Yes, absolutely - since you're data is already structured. Depending on your SQL Server version, you might use Azure Synapse Link for seamless integration.
I am struggling with the databricks quota. It keeps saying that I can't make any clusters using the free azure trial any idea how to fix that ? I tried a couple of ways but it says azure trial doesn't allow upgrade subscription etc.
Hey, try when you make a new compute cluster using the single node option at the top of the page, not multi node
Hi Luke on 57.13 i can't see the sql script , can you please assist to write it down here on the comments.
Hi! Yes, of course:
SELECT
s.name AS SchemaName,
t.Name AS TableName
FROM sys.tables t
INNER JOIN sys.schemas s
ON t.schema_id = s.schema_id
WHERE s.name = 'SalesLT'
wirte or paste the scripts in discription
thanks
Hey Mohammed scripts are on GitHub
Hi bro , can this project be done with azure free account
Sure can mate, I done it all on free account
😍🦸🦸🥰 captivating and outclass. thanks so much
Thank you v much! Glad you enjoyed 😁
Hi Luke, On 53:52 my debug step is failing with error -
ErrorCode=Unknown,'Type=Microsoft.DataTransfer.Common.Shared.HybridDeliveryException,Message=An unknown error occurred.,Source=Microsoft.DataTransfer.Common,''Type=JNI.JavaExceptionCheckException,Message=Exception of type 'JNI.JavaExceptionCheckException' was thrown.,Source=Microsoft.DataTransfer.Richfile.HiveOrcBridge,'
I did search on internet but I am unable to understand whats the issue is. Can you please share what it might be.
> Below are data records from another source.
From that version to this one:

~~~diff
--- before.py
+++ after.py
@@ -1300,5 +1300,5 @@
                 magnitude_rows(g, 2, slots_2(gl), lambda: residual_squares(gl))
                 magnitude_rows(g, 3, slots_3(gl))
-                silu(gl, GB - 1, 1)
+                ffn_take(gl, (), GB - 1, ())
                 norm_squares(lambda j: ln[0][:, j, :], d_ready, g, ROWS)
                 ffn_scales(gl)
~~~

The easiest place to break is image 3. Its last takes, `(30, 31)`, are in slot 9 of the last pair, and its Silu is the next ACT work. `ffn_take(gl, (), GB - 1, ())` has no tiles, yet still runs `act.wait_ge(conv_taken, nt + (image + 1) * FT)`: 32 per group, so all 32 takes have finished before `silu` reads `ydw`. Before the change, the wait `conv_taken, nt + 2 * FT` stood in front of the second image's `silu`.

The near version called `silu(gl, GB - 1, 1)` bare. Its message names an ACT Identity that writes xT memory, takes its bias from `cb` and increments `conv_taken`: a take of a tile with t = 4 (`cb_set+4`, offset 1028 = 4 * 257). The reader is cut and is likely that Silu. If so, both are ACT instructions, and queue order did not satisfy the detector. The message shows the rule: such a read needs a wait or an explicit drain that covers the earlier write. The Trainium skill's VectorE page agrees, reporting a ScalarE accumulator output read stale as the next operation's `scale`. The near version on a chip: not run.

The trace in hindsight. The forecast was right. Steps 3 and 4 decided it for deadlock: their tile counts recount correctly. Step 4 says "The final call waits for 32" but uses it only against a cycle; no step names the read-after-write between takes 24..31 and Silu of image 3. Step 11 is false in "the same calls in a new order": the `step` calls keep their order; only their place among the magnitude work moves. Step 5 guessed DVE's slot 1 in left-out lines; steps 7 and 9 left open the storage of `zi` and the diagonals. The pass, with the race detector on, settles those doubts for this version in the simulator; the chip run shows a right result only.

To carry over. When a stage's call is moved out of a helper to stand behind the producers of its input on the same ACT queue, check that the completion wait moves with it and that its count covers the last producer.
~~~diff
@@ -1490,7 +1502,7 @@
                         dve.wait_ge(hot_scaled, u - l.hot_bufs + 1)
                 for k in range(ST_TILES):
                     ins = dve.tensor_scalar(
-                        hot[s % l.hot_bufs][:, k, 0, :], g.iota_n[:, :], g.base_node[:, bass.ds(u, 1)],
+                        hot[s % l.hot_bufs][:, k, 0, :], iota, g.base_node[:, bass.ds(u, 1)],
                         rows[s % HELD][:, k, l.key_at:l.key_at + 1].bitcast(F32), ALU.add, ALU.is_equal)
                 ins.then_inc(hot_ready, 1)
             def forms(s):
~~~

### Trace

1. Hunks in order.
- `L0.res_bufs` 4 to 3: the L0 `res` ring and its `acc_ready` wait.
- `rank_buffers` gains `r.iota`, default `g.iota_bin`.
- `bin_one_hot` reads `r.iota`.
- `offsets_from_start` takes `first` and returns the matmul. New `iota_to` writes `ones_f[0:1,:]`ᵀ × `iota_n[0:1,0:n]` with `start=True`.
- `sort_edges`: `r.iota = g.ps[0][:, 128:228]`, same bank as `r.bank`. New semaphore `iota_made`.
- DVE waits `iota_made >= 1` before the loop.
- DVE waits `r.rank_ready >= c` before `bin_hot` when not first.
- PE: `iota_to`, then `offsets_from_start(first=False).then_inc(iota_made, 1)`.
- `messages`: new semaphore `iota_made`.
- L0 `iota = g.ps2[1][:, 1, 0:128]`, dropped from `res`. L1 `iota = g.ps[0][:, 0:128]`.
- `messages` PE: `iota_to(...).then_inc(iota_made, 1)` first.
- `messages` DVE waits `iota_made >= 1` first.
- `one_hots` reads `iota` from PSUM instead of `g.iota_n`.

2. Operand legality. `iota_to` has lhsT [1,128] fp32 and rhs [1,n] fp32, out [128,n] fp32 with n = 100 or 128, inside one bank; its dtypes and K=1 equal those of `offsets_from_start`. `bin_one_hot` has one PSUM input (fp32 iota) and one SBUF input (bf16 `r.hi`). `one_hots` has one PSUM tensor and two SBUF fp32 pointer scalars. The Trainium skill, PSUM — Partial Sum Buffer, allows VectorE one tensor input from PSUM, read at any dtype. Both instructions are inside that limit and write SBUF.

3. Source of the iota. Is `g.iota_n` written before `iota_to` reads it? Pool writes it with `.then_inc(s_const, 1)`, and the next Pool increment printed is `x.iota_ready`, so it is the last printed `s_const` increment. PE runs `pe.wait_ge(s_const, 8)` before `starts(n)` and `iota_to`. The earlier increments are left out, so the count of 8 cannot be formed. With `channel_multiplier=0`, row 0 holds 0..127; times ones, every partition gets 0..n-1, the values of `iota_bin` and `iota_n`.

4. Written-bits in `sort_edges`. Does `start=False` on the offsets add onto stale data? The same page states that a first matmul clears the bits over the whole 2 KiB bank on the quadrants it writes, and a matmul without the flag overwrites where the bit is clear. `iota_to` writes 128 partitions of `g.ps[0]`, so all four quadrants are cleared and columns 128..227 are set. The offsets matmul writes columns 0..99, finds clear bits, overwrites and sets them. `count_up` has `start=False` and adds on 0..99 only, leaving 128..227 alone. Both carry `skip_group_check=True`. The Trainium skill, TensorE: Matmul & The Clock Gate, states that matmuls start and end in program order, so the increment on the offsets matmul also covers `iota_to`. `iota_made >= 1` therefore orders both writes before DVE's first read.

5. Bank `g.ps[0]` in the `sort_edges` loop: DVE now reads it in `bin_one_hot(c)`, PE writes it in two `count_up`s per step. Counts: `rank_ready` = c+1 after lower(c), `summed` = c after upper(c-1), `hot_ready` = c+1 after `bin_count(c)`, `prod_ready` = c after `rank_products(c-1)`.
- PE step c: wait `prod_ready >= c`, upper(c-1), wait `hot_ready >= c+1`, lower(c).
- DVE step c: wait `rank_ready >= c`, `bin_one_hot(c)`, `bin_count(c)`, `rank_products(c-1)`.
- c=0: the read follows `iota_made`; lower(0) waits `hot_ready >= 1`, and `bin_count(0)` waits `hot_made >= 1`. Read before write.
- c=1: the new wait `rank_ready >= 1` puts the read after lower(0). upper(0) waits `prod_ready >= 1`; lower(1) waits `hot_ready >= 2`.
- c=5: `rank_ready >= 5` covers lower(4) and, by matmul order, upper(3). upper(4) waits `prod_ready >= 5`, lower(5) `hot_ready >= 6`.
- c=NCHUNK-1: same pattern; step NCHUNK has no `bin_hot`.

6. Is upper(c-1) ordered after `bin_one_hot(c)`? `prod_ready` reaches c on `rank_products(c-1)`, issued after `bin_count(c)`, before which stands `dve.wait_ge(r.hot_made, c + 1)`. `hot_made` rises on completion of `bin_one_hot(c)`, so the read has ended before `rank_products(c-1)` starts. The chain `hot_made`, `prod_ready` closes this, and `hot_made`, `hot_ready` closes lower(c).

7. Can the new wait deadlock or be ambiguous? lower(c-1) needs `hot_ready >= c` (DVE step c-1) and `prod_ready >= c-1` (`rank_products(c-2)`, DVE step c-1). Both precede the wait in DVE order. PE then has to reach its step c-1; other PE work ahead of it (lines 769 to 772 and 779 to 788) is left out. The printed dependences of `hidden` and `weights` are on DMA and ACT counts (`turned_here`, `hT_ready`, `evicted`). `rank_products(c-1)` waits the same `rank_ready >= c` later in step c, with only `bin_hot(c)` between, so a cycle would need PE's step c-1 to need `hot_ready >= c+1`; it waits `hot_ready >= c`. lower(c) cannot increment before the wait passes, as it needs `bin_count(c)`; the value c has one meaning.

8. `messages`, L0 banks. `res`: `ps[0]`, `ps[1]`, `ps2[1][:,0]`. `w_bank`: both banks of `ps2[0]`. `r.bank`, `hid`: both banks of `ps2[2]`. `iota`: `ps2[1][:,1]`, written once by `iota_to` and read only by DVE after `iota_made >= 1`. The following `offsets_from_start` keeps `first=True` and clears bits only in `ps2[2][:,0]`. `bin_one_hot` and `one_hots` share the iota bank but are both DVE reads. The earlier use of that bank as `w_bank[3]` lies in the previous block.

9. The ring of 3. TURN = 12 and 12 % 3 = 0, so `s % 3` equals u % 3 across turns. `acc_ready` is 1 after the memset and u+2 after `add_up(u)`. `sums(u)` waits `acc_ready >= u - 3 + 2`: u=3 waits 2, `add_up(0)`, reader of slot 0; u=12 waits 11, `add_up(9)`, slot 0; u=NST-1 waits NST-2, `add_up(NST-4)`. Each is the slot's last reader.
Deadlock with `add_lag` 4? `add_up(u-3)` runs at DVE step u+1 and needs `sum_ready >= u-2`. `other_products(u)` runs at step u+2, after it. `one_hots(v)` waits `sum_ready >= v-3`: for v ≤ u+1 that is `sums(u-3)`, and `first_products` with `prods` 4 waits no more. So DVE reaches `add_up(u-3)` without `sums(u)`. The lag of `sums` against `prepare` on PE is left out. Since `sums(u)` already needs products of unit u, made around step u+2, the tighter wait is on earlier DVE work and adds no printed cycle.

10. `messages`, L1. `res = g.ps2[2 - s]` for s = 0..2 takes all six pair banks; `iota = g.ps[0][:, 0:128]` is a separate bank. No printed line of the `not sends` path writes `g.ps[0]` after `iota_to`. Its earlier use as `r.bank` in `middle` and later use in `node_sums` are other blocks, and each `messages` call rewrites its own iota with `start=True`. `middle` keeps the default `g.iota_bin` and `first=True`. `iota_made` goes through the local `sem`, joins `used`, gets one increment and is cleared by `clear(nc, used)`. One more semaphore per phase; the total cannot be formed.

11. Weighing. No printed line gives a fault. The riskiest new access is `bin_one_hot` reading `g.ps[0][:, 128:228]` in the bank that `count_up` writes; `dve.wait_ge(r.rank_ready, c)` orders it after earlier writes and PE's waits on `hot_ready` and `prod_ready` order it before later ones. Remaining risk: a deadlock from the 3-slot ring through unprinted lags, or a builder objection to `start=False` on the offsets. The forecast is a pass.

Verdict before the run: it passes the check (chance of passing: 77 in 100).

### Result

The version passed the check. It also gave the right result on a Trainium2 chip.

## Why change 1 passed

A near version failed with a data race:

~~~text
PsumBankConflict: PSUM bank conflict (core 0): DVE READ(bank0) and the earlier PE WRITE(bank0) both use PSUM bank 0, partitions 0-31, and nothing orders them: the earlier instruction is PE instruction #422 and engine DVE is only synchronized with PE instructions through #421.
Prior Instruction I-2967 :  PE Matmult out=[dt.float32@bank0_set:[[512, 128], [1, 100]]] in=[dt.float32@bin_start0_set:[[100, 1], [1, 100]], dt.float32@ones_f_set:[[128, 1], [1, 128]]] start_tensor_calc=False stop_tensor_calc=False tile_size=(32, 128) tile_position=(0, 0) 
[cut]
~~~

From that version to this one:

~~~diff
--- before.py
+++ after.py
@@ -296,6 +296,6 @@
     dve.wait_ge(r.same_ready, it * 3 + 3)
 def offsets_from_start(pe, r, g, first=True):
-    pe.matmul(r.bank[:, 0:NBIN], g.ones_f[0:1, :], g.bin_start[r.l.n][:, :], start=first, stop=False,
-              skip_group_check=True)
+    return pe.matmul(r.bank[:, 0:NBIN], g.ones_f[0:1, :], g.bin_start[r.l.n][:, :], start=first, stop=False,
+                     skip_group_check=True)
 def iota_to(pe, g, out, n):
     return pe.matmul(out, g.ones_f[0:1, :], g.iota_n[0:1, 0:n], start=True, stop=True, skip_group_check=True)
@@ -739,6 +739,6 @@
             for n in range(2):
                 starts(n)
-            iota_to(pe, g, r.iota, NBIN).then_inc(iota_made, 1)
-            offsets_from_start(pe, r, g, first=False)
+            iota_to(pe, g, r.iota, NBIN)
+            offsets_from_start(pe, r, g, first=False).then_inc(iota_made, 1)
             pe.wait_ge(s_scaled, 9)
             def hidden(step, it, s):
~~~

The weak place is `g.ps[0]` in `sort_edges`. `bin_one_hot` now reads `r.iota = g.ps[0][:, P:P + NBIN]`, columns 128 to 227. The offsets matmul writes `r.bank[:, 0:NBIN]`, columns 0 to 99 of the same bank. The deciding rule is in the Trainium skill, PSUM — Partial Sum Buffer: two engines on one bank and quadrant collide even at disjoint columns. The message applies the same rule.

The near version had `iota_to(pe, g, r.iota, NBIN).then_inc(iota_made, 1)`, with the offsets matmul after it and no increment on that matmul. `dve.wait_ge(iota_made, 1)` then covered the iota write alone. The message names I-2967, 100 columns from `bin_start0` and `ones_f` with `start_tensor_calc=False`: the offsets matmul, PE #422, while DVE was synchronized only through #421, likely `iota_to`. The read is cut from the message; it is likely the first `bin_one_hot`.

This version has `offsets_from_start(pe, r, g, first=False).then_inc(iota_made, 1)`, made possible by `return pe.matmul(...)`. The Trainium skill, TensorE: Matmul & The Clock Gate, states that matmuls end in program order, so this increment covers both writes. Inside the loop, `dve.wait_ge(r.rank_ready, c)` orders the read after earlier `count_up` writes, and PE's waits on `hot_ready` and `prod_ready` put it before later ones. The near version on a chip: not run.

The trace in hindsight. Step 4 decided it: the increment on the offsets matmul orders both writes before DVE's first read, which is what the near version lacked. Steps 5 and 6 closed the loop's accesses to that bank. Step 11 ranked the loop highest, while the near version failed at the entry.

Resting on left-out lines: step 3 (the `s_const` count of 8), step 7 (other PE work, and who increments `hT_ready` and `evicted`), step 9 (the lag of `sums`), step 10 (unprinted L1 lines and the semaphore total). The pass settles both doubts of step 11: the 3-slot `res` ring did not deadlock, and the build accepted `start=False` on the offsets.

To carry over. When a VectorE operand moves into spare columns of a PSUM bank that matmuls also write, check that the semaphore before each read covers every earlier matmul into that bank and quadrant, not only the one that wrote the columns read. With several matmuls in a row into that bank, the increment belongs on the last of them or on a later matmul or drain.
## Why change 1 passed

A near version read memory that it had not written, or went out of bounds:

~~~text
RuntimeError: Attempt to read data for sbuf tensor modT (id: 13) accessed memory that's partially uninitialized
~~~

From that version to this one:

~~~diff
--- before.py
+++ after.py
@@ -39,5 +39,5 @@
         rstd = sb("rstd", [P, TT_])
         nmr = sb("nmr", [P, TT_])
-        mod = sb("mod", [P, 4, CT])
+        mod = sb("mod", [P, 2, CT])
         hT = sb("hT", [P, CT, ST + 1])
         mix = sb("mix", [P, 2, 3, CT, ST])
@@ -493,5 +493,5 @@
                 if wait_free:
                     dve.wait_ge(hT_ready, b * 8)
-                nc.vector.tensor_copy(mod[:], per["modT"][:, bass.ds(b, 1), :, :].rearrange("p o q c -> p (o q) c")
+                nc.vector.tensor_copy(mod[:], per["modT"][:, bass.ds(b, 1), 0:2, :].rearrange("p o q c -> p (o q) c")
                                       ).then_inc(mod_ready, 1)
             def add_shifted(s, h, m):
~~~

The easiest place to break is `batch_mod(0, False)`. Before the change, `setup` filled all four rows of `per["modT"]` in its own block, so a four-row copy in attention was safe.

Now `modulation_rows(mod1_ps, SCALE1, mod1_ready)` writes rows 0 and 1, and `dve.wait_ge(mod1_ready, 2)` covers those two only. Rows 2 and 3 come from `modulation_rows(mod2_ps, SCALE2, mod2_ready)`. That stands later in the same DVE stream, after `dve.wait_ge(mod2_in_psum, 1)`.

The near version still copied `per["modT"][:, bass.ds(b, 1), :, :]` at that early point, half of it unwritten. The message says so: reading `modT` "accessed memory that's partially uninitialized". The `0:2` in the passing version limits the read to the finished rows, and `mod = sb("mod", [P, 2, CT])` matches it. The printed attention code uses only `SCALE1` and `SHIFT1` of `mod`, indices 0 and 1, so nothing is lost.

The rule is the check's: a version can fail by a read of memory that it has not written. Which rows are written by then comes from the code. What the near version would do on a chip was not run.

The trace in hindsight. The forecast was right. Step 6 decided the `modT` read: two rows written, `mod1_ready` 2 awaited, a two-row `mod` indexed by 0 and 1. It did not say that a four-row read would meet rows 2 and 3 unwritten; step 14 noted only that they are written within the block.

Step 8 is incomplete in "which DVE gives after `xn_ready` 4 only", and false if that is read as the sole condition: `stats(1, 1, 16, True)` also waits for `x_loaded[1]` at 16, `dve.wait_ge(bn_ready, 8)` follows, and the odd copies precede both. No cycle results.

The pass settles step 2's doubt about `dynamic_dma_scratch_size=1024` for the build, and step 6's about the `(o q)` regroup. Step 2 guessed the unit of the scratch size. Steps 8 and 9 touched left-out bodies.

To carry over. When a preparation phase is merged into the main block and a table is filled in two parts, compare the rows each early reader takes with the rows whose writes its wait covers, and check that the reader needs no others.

The data is being read from on prem sql but not being written in Datalake
It works when I select the data format as CSV in Sink section
Hmmmm...
The error you're encountering, JNI.JavaExceptionCheckException, often suggests an issue related to Java dependencies or the Java Runtime Environment (JRE) within your integration setup in Azure Data Factory (ADF) or Databricks, particularly when dealing with formats like ORC or Parquet for data transformations. This exception can stem from:
Missing or Incorrect Java Version
Integration Runtime Configuration
ORC vs. CSV Compatibility
Parquet and ORC Format Settings
Try running the same operation using Databricks or another tool that provides more specific error logging to narrow down the cause. If the error persists, providing these logs might offer deeper insights into the Java exception.
I got the same error, and I don't have java installed on my machine. I went ahead and installed it, now the error is gone. Please check if JRE is installed on your machine.